BRINSUPRI tablets are available for oral administration in strengths of 10 mg and 25 mg brensocatib with the following inactive ingredients: dibasic calcium phosphate dihydrate, glyceryl dibehenate, microcrystalline cellulose, silicon dioxide, and sodium starch glycolate. The film coating contains ferrosoferric oxide/black iron oxide, iron oxide yellow, and iron oxide red (10 mg) or ferrosoferric oxide/black iron oxide (25 mg), macrogol/PEG, polyvinyl alcohol-partially hydrolyzed, talc, and titanium dioxide.
ADVERSE REACTIONS
The following adverse reactions are described elsewhere in the labeling:
- Dermatologic Adverse Reactions [see Warnings and Precautions (5.1)]

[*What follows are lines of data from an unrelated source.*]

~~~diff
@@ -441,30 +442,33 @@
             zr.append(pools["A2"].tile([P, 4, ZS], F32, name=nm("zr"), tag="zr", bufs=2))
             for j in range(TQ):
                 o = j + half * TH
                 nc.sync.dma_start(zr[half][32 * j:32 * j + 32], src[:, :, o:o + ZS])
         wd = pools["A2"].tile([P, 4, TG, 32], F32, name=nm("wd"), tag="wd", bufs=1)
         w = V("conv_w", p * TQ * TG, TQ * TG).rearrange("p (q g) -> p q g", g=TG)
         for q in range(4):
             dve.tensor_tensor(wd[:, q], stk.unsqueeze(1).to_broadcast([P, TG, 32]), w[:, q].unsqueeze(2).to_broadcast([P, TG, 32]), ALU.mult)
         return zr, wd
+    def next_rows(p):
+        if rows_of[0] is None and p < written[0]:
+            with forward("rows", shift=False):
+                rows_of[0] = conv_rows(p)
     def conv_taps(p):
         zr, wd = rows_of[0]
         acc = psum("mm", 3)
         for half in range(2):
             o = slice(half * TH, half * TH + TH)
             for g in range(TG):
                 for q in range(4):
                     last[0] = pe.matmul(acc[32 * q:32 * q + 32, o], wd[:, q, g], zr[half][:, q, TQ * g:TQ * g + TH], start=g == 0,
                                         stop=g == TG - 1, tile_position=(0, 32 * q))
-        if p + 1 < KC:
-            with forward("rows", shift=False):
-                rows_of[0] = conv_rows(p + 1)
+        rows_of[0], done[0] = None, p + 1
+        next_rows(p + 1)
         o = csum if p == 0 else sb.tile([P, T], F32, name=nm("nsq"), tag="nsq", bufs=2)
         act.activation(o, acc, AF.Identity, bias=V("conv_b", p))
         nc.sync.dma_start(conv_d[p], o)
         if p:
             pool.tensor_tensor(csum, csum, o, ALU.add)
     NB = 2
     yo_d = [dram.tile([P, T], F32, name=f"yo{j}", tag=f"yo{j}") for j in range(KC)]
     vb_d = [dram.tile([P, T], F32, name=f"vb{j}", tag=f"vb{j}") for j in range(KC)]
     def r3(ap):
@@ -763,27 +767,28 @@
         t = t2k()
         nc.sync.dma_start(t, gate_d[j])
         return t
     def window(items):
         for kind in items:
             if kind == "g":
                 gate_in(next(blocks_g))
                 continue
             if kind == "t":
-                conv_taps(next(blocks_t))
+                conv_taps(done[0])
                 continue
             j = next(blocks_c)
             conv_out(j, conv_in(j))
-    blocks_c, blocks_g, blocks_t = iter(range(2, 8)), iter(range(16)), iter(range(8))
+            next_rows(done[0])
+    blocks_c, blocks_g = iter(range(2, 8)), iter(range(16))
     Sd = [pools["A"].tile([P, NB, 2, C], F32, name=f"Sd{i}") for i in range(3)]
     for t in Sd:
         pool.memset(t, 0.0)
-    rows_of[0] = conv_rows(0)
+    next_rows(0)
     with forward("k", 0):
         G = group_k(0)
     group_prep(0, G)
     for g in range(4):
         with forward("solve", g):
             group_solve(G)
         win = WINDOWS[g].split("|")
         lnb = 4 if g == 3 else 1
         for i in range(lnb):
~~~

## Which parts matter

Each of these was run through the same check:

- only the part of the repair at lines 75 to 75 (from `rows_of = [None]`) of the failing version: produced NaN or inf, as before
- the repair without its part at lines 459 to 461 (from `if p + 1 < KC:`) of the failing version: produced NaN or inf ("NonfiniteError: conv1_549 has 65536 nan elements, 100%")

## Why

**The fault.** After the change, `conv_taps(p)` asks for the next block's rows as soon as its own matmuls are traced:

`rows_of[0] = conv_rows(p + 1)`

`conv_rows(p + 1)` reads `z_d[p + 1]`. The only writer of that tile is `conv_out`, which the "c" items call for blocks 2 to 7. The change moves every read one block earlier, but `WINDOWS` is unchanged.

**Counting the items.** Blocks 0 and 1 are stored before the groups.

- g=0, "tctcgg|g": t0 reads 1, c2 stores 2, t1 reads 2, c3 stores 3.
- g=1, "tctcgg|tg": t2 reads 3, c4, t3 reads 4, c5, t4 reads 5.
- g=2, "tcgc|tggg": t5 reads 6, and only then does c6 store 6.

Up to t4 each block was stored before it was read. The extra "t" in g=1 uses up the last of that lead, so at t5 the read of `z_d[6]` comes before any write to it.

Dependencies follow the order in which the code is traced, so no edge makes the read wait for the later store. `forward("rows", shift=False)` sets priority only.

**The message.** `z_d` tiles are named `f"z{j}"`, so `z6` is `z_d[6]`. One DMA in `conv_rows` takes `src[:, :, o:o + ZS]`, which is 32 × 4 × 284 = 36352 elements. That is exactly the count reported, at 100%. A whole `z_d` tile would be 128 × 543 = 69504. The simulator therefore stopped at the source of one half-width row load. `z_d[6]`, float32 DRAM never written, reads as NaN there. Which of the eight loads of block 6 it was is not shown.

- Gingival and Periodontal Adverse Reactions [see Warnings and Precautions(5.2)]
Clinical Trials Experience
Because clinical trials are conducted under widely varying conditions, adverse reaction rates observed in the clinical trials of a drug cannot be directly compared to rates in the clinical trials of another drug and may not reflect the rates observed in practice.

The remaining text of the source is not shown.